Is there any difference in the time taken by a julia code and python code to complete 100 epochs?
For example, suppose I’m trying to do mnist classification for 100 epochs. I wrote the code in python using keras and in Julia using Flux. Will there be any difference in the time taken to complete this 100 epochs by both the code?
In general, this is a complicated question with a bunch of nuance, but here is a TLDR version of an answer.
There are three types of Deep Learning problems:
- Problems which require user code/control flow to solve
- Problems where efficient vectorized solutions are well known,
- Problems where efficient vectorized solutions exist,
The first is where Julia shines. If you wanted to run something like Alphazero, python wouldn’t be a great language for it since generating the training data (the bottleneck) would be an order of magnitude slower. This also applies to lots of research in areas like neural PDEs, and some other areas.
For the second case, you will likely not see much difference. In these cases, both Julia and keras will be using libraries like cublas which are doing precisely the optimal actions, and everything will be roughly a wash.
The third case is interesting and complicated. A performant method may exist in a python framework. If it doesn’t, it will likely be easier to implement one in Julia. If it does, however, it is possible that Julia will not be as fast due to the fact that ML in Julia is much newer and as such, not always as mature.

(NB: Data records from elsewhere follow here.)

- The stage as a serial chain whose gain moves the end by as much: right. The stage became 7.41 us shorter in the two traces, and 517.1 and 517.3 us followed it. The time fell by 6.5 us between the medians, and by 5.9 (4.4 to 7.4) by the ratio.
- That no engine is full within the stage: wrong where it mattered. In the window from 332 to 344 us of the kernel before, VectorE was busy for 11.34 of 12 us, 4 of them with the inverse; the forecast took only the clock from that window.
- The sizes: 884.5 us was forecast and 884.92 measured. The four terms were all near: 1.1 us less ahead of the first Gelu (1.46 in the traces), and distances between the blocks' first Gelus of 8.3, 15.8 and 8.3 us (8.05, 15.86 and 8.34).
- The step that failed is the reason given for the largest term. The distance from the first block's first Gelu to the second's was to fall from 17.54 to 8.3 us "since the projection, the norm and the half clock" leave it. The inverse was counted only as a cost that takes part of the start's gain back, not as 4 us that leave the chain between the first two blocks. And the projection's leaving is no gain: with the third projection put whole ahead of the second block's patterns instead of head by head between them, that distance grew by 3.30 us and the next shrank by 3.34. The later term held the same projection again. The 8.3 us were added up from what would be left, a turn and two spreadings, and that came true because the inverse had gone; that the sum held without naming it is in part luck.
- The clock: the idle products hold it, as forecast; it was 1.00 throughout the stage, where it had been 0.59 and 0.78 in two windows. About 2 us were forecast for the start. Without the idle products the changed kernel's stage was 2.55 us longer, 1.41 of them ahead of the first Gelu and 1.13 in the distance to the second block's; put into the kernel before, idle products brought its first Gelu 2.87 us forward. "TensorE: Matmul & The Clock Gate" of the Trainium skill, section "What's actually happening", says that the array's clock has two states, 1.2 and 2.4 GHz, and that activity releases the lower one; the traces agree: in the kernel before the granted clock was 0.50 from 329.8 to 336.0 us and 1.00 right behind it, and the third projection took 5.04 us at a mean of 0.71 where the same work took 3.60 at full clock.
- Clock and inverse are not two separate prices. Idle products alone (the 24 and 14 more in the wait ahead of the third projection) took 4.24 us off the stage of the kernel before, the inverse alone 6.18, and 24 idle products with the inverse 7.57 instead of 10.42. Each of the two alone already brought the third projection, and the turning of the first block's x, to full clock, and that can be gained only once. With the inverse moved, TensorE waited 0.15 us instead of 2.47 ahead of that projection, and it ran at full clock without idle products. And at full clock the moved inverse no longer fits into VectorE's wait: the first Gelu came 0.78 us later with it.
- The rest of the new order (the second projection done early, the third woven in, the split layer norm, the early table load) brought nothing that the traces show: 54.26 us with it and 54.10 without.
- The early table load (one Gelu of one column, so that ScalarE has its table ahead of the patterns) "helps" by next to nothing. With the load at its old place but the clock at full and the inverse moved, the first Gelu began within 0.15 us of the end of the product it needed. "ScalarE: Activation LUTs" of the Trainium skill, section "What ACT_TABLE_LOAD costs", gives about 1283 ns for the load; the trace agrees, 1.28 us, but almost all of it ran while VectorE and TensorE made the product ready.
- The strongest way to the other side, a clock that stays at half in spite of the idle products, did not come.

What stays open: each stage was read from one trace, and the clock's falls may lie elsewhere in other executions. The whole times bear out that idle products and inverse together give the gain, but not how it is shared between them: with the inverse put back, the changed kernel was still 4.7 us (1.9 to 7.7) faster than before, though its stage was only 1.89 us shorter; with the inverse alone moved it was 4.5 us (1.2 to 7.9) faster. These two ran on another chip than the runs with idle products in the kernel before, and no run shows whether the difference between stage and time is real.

Overall, the places where Julia is slower than python are generally treated roughly as seriously as bugs, and are always fixable (although sometimes fixes take a while; fixable doesn’t always mean easy). Over time, I would expect the number of cases where Julia is slower than Python to drop, and the cases where it is faster to rise. This is because Julia at it’s core is fast, so ML in julia doesn’t work around the language, but embrace it.
To add to the previous answer, performance also depends on exact library, exact model and even stage (training / inference). Here are some of my recent benchmarks - note how different frameworks perform better in different settings.
Thanks you for your link, actually it is very interesting your Deep Learning and a good benchmark, and it is better clearly in CPU.
To response to @Eldho.Ashna, in my tests using Images (so CNN networks) at the moment Keras and PyTorch are lightly more competitive against Flux in GPU, but the different is not too much even with PyTorch, that I think is the fastest. Actually I prefer simplicity of Flux API (and then PyTorch). Keras has a good documentation also but the API of PyTorch it seems better (more Pythonic).
I recommend to try it, and see for yourself.